* [EXERCISE DESCRIPTION]
The answer consists solely of the listing's lines from the first through the line containing "y = yi.bitcast(F32)", each reproduced exactly.

··· DATASET RECORDS ···

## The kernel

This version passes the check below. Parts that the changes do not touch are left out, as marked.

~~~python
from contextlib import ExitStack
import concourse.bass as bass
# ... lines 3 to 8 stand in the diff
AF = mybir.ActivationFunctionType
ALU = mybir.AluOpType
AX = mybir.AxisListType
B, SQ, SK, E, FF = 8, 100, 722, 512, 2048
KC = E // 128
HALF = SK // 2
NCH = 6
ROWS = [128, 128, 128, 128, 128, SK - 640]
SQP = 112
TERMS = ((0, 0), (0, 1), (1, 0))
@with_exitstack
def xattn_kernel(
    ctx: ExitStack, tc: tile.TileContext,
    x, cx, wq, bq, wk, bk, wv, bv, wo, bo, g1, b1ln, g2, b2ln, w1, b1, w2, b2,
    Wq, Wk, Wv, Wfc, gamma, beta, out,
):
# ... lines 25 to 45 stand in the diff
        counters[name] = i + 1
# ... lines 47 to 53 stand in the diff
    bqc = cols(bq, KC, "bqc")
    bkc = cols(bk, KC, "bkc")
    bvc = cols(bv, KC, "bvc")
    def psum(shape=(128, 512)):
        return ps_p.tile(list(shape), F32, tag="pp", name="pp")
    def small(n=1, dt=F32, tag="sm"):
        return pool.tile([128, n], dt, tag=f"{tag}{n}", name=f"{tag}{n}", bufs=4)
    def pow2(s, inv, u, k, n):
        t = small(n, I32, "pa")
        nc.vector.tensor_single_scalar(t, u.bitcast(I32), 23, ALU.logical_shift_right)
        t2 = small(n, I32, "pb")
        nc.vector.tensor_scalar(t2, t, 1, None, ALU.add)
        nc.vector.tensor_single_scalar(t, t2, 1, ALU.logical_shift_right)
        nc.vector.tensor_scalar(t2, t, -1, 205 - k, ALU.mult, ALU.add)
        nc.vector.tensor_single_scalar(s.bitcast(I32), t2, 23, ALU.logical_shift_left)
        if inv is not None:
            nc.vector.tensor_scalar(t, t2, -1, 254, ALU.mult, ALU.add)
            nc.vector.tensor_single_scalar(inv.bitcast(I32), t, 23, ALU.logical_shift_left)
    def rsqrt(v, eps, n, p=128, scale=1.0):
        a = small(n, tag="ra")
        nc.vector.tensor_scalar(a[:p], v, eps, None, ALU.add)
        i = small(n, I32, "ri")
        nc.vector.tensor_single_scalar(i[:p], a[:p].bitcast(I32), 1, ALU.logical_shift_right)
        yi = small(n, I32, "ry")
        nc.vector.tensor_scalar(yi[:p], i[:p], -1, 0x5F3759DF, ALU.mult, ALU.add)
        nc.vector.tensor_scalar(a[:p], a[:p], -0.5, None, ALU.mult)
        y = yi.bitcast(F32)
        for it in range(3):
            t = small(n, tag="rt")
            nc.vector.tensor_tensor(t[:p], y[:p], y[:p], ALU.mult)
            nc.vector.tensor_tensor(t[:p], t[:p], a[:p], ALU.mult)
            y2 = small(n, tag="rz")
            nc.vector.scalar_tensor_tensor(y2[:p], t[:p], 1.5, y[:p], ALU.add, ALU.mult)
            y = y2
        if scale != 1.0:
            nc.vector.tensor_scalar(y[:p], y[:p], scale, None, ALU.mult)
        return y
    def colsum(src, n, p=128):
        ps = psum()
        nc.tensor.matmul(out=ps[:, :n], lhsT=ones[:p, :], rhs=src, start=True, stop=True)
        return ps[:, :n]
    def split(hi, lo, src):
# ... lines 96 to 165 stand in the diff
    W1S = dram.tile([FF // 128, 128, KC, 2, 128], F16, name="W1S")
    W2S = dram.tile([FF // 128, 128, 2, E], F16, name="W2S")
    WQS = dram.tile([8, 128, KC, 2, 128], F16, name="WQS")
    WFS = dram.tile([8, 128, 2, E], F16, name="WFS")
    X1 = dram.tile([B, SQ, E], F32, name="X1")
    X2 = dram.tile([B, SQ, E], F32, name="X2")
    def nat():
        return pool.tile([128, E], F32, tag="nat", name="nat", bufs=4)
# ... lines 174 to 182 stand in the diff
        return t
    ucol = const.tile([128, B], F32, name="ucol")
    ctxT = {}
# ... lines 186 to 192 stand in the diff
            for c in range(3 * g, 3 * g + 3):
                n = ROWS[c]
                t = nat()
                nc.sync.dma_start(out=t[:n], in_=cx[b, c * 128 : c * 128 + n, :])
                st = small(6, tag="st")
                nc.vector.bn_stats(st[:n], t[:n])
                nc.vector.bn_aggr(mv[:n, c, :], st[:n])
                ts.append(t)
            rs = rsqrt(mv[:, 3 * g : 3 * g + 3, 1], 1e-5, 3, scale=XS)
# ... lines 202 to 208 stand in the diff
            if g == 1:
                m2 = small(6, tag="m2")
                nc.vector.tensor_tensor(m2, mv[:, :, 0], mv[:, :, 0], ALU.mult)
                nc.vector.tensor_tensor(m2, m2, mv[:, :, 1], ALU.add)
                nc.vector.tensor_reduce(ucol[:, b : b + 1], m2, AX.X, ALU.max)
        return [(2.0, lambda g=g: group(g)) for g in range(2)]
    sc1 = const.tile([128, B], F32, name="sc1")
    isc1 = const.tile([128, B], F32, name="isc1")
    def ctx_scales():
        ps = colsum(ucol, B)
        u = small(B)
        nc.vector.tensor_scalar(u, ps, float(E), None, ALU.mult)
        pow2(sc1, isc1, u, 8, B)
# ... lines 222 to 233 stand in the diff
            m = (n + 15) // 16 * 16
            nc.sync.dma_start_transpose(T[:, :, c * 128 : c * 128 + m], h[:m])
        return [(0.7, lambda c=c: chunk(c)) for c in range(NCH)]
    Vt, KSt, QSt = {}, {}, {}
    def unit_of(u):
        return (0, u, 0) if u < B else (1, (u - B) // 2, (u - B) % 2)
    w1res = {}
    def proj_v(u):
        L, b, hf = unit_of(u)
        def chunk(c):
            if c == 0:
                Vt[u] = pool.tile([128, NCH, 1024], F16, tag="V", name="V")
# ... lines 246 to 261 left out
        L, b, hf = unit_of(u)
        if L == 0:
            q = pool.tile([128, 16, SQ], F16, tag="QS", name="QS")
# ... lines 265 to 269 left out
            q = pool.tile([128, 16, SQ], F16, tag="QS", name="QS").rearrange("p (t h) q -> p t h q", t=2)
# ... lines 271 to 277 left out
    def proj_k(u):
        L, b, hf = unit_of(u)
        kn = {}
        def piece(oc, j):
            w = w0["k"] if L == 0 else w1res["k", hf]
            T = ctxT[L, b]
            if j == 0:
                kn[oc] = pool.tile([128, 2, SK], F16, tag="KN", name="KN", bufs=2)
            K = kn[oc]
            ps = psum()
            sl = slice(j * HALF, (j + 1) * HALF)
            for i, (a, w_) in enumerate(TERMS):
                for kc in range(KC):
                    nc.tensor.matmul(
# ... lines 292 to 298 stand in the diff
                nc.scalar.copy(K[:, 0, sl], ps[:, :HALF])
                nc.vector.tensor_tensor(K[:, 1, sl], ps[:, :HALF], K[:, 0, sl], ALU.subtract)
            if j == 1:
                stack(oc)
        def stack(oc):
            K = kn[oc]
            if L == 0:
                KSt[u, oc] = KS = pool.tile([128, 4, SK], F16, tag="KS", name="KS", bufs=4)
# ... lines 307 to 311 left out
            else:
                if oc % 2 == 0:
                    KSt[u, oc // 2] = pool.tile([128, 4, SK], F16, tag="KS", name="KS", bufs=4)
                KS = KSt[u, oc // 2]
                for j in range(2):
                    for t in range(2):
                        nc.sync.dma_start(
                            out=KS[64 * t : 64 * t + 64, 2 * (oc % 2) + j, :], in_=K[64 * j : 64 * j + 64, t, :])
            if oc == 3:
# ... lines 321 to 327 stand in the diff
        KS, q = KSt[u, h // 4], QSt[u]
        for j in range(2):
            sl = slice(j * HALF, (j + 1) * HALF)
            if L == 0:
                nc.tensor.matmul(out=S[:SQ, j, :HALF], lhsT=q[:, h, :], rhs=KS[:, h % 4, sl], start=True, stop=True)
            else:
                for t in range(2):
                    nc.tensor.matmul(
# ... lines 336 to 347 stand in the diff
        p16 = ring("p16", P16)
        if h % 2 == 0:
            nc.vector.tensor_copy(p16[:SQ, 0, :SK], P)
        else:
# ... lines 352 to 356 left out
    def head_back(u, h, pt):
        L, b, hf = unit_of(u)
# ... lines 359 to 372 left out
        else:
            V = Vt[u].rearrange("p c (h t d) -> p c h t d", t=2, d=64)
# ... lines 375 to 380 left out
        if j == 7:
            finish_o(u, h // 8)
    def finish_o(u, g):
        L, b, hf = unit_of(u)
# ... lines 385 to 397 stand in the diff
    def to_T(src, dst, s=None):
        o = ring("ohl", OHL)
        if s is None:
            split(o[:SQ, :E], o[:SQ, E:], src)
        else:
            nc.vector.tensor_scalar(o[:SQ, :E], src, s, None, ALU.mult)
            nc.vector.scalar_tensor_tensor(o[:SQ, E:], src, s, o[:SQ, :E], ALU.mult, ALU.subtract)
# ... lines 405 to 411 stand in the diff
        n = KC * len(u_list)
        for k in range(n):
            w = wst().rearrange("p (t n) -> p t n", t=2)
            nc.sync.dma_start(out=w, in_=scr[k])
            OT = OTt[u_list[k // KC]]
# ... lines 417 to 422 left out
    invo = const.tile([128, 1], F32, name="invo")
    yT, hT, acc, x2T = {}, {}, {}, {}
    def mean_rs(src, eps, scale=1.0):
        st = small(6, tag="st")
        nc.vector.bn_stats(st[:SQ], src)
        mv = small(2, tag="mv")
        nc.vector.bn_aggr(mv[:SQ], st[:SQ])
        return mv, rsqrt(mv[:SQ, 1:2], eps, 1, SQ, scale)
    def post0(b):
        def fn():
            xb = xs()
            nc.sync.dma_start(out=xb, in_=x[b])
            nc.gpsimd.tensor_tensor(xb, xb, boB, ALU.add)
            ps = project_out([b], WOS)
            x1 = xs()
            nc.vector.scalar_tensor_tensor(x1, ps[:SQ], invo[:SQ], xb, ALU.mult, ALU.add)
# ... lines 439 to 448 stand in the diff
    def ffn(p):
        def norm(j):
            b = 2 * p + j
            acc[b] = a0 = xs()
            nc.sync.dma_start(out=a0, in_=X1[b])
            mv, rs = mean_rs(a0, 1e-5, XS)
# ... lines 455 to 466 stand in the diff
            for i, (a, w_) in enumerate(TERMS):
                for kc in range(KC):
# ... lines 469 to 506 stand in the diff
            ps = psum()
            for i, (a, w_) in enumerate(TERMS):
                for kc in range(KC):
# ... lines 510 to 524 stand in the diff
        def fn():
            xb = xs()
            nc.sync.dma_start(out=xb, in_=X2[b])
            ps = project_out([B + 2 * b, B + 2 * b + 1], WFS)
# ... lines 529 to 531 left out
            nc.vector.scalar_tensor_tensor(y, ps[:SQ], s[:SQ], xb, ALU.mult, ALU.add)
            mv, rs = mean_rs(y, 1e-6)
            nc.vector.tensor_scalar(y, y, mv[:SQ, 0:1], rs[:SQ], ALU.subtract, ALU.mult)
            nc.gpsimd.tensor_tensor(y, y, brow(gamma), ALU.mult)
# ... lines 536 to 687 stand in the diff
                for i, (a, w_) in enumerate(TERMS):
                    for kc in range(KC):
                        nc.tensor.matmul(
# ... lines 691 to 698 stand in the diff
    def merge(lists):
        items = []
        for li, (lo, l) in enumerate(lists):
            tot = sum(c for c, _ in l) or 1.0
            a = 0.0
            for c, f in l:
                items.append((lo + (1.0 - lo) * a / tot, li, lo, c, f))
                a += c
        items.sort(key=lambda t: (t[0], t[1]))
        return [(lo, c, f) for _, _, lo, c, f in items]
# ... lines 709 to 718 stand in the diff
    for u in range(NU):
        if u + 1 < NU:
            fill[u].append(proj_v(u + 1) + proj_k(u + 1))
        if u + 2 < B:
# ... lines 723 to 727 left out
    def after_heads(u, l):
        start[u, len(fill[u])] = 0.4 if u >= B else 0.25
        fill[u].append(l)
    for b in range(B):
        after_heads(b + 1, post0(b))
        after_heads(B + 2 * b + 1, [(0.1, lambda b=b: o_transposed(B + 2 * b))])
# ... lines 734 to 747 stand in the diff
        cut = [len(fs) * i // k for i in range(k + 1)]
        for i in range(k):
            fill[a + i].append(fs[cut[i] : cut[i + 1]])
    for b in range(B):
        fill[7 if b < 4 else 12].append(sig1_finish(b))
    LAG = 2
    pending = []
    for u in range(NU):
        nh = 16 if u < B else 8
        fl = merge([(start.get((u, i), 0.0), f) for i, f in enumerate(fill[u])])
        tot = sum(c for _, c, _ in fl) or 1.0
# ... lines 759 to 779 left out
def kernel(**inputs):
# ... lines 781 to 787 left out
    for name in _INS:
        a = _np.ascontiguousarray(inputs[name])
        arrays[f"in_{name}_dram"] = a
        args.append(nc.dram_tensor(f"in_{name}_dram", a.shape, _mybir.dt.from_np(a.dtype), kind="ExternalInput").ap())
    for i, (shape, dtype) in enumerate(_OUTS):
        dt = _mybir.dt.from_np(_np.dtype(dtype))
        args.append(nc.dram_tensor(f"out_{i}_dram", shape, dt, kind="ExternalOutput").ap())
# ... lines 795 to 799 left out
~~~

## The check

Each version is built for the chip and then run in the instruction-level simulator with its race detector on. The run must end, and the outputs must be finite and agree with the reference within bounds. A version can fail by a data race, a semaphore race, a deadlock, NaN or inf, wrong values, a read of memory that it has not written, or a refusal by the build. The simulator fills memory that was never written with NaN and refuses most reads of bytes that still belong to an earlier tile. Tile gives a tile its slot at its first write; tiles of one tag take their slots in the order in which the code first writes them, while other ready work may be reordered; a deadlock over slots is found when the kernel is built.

···

* [RESPONSE TO THE TASK]
## The kernel

This version passes the check below. Parts that the changes do not touch are left out, as marked.

~~~python
from contextlib import ExitStack
import concourse.bass as bass
# ... lines 3 to 8 stand in the diff
AF = mybir.ActivationFunctionType
ALU = mybir.AluOpType
AX = mybir.AxisListType
B, SQ, SK, E, FF = 8, 100, 722, 512, 2048
KC = E // 128
HALF = SK // 2
NCH = 6
ROWS = [128, 128, 128, 128, 128, SK - 640]
SQP = 112
TERMS = ((0, 0), (0, 1), (1, 0))
@with_exitstack
def xattn_kernel(
    ctx: ExitStack, tc: tile.TileContext,
    x, cx, wq, bq, wk, bk, wv, bv, wo, bo, g1, b1ln, g2, b2ln, w1, b1, w2, b2,
    Wq, Wk, Wv, Wfc, gamma, beta, out,
):
# ... lines 25 to 45 stand in the diff
        counters[name] = i + 1
# ... lines 47 to 53 stand in the diff
    bqc = cols(bq, KC, "bqc")
    bkc = cols(bk, KC, "bkc")
    bvc = cols(bv, KC, "bvc")
    def psum(shape=(128, 512)):
        return ps_p.tile(list(shape), F32, tag="pp", name="pp")
    def small(n=1, dt=F32, tag="sm"):
        return pool.tile([128, n], dt, tag=f"{tag}{n}", name=f"{tag}{n}", bufs=4)
    def pow2(s, inv, u, k, n):
        t = small(n, I32, "pa")
        nc.vector.tensor_single_scalar(t, u.bitcast(I32), 23, ALU.logical_shift_right)
        t2 = small(n, I32, "pb")
        nc.vector.tensor_scalar(t2, t, 1, None, ALU.add)
        nc.vector.tensor_single_scalar(t, t2, 1, ALU.logical_shift_right)
        nc.vector.tensor_scalar(t2, t, -1, 205 - k, ALU.mult, ALU.add)
        nc.vector.tensor_single_scalar(s.bitcast(I32), t2, 23, ALU.logical_shift_left)
        if inv is not None:
            nc.vector.tensor_scalar(t, t2, -1, 254, ALU.mult, ALU.add)
            nc.vector.tensor_single_scalar(inv.bitcast(I32), t, 23, ALU.logical_shift_left)
    def rsqrt(v, eps, n, p=128, scale=1.0):
        a = small(n, tag="ra")
        nc.vector.tensor_scalar(a[:p], v, eps, None, ALU.add)
        i = small(n, I32, "ri")
        nc.vector.tensor_single_scalar(i[:p], a[:p].bitcast(I32), 1, ALU.logical_shift_right)
        yi = small(n, I32, "ry")
        nc.vector.tensor_scalar(yi[:p], i[:p], -1, 0x5F3759DF, ALU.mult, ALU.add)
        nc.vector.tensor_scalar(a[:p], a[:p], -0.5, None, ALU.mult)
        y = yi.bitcast(F32)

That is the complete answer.